Some devices like video cards have lots of memory on board, more than is practical or is at least painful to allow all of it to be mapped into pcie memory space at once. And these would want to use a sliding window type arrangement. Tell the video card you want to look at address 0x0000 in the video cards address space, but your window may only be 0x1000 bytes (for example) in system/pcie space. When you want to look at addresses 0x1000 to 0x1FFF in video memory space you write some register to move the window then the same pcie memory space accesses different memory on the video card.

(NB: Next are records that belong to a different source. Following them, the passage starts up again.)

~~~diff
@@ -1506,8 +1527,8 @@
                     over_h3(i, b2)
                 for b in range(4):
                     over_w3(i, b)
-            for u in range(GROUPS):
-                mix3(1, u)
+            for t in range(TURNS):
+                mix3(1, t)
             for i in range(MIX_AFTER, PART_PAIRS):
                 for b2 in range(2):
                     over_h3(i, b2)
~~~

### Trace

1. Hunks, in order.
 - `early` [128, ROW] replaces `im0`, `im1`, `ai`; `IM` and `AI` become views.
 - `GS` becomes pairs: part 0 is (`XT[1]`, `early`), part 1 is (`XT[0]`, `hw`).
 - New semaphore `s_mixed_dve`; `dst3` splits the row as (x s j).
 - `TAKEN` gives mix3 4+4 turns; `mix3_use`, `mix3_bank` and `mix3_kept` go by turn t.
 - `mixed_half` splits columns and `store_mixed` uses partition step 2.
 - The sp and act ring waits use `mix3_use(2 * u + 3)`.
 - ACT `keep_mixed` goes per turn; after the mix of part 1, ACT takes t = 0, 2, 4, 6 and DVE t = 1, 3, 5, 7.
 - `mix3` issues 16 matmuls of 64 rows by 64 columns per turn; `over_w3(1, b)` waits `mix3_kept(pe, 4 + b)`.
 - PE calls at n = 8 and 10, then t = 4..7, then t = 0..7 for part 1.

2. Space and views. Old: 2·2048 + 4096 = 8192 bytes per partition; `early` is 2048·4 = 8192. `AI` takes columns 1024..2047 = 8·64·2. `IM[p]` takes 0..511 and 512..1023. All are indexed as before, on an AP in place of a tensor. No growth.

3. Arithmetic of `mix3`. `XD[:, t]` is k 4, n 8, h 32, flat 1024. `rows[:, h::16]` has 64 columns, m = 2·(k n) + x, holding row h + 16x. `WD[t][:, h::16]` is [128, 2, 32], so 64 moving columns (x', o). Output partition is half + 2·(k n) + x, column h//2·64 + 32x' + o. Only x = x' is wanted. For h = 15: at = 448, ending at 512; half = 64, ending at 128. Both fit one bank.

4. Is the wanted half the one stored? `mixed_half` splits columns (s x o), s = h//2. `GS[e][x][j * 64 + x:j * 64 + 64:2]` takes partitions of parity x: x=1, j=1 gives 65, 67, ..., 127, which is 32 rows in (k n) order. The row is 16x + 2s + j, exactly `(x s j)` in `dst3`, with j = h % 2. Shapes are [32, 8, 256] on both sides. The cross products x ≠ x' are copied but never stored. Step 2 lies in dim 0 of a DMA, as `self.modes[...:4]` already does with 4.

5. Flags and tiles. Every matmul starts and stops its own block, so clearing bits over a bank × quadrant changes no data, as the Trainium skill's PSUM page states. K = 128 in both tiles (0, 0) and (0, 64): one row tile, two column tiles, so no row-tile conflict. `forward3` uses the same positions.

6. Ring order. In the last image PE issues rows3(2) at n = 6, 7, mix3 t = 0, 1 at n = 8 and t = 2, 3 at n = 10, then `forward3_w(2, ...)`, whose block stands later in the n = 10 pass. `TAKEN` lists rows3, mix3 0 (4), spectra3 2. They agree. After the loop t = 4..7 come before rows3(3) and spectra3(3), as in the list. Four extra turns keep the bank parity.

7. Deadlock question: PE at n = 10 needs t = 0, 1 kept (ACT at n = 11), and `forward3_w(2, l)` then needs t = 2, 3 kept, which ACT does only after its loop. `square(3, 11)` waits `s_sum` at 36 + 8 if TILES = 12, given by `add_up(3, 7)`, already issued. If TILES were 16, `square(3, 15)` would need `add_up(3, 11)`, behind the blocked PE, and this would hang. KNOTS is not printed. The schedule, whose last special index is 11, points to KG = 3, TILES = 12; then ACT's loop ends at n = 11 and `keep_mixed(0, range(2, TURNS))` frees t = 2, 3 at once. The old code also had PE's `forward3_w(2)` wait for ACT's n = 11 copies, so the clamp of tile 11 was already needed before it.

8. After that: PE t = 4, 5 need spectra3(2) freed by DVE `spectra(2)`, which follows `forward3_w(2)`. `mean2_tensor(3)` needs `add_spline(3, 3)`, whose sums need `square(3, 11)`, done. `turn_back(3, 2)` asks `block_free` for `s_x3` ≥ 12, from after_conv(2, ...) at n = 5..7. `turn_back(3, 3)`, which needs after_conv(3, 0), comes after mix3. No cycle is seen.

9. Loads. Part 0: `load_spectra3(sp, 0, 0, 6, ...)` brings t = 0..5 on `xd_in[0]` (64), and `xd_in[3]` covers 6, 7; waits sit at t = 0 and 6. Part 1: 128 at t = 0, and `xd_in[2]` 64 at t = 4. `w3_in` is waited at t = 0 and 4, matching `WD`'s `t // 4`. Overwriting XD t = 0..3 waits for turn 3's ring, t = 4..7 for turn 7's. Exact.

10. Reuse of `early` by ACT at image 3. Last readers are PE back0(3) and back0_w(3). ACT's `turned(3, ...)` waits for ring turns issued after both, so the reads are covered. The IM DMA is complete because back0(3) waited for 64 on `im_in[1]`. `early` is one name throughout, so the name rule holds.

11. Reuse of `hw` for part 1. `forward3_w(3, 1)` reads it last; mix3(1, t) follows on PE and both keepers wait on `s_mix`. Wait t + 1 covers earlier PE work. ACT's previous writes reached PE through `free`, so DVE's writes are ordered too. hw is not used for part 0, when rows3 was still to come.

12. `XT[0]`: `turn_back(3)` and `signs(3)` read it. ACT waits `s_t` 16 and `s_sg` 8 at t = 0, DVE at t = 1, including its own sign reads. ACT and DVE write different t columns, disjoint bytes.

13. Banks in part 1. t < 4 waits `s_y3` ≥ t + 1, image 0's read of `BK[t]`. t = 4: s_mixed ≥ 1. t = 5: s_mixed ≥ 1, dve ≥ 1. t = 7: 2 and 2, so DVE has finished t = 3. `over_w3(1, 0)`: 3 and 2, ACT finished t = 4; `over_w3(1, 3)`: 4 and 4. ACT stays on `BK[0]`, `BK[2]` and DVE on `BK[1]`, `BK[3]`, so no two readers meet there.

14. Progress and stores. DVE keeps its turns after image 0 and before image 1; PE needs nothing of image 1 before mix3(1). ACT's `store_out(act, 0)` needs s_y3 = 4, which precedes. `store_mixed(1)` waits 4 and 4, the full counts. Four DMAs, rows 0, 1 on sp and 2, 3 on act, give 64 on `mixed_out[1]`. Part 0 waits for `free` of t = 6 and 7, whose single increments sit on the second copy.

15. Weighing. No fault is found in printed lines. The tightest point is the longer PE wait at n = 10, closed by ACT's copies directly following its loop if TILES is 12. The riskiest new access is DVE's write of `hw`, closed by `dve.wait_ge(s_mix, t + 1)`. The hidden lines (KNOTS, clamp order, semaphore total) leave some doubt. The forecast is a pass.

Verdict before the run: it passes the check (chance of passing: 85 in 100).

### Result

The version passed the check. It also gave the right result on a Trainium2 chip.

x86 being the dominant architecture has this overlapped pcie and system memory addressing thing but that is not how the whole world works. Other solutions include having independent system and pcie address spaces, with sliding windows, like the video card problem above, allowing you to have say a 2gb video card mapped flat in pcie space but limiting the window into pcie space to something not painful for the host system.
hardware designs are as varied as software designs. take 100 software engineers and give them a specification and you may get as many as 100 different solutions. Same with hardware give them a specification and you may get 100 different pcie designs. Some standards are in place to limit that, and/or cloning where you want to make a sound blaster compatible card, you dont change the interface, but given the freedom software has the hardware can and will vary and with the number of types of pcie devices (sound, hard disk controllers, video, usb, networking,etc) you will get that many different mixes of registers and addressable memory.
sorry for the long answer, hope this helps. I would dig through linux and/or bsd sources for device drivers along with programmers reference manuals if you can get access to them, and see how different hardware designs use register and memory space and see what designs are painful for the software folks and what designs are elegant and well done.
The answer depends on what is the interface of the hardware- is it over USB or PCI-Express? (and there could be others connectivity methods too - USB and PCI-Express are the most common)
With USB
The host learns about the newly arrived device by reading the descriptors and loads the appropriate device driver. The device would have presented its ID that is used for Plug n Play. The device is also assigned an address by the Host. Once the device driver kicks-in it configures the device and makes it ready for data transfer. The data transfer is done using IRP, the transfer technique and how the IRPs are loaded depend upon whether the transfer is isochronous data or bulk or other modes.
So to answer your second question - yes the hardware needs some memory to work. The Driver and the USB Host Controller Driver together setup the Memory on the host for the USB Device - the USB Device Driver then accordingly communicates/drives the device.
With PCI-Express
It is similar - sorry I do not have hands on experience with PCI-Express.